LC has described its new CD Workflow in various forums over the past two years.  In a nutshell, the workflow, designed to create and maintain currency in processing all CD receipts (over 30,000 annually), attempts to automate copy cataloging and authority work to the greatest extent possible.  Using OCLC standard and custom automated procedures, LC is able to match fifty percent of its receipts.  OCLC-generated authority reports for these matches, via its MARS service, are used by LC catalogers to identify and perform needed authority work.

Because at this point in the workflow the catalogers are working from reports and online records rather than from the actual items, these authorities are necessarily being coded "preliminary" [008/33 value "d"].

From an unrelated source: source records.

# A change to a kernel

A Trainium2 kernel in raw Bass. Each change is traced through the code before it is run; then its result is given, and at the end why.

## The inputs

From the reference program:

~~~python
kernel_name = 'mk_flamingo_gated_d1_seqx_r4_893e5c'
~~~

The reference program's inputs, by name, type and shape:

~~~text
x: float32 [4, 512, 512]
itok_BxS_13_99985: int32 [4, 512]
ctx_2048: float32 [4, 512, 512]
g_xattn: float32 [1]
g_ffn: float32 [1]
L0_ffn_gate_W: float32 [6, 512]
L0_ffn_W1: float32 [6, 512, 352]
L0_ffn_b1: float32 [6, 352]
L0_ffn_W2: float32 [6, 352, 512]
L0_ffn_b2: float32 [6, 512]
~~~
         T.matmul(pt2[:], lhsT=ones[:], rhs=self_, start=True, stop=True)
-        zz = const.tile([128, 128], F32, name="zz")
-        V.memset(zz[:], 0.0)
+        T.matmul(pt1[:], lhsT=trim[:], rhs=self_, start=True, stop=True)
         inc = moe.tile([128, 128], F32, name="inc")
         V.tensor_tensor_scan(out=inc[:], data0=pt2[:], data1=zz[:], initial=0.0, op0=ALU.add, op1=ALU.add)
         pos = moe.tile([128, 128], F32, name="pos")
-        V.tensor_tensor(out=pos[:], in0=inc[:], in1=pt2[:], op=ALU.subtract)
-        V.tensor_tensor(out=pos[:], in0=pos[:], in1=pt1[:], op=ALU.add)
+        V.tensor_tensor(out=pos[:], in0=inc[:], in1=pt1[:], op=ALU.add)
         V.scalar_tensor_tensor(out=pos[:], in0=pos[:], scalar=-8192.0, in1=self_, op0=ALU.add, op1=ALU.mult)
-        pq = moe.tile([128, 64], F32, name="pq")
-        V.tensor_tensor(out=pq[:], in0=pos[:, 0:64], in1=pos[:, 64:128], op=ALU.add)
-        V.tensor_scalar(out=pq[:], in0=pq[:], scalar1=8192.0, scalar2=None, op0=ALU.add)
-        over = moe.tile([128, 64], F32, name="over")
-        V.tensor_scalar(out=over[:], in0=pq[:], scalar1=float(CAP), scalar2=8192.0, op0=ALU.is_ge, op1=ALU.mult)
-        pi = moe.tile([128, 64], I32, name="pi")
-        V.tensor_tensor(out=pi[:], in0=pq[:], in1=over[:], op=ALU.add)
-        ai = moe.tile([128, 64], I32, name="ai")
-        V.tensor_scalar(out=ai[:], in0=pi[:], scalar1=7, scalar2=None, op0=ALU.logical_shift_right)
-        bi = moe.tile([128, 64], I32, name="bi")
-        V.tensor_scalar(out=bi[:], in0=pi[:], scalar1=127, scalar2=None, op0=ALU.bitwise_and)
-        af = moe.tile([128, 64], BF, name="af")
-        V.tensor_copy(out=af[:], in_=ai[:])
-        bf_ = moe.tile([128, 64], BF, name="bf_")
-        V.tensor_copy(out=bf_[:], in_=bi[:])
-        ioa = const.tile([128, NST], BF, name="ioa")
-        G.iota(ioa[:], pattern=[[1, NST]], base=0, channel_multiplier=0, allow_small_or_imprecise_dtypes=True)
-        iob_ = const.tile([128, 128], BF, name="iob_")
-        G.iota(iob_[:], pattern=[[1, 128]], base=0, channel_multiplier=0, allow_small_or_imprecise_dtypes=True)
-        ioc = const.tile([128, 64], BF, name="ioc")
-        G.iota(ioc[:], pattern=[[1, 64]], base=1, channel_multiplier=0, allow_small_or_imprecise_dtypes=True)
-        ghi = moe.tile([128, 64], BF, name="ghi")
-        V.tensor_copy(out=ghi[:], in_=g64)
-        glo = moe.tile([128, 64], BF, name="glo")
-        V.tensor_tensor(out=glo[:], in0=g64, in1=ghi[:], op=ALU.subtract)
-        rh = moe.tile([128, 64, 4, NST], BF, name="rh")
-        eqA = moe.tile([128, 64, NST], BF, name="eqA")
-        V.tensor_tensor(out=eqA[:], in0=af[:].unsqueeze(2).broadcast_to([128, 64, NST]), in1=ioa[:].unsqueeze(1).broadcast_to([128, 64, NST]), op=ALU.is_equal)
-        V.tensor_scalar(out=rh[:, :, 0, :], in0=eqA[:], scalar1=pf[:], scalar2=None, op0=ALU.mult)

The authorities component of this workflow did not move into our general production lines until mid-April of this year. In the last two months, cataloger efforts in this particular workflow have resulted in the following statistics:

5,300 headings examined

2,054 preliminary name authorities created

85 series authorities created

213 authorities modified

865 bibliographic records modified

2,615 copied bib records finished for distribution

Because these numbers are needed in order to maintain currency

but are not possible via one-at-a-time cataloger bib record production,
we have no choice but to rely on the quality of copy we find in OCLC
and on the quality of this semi-automated authority work.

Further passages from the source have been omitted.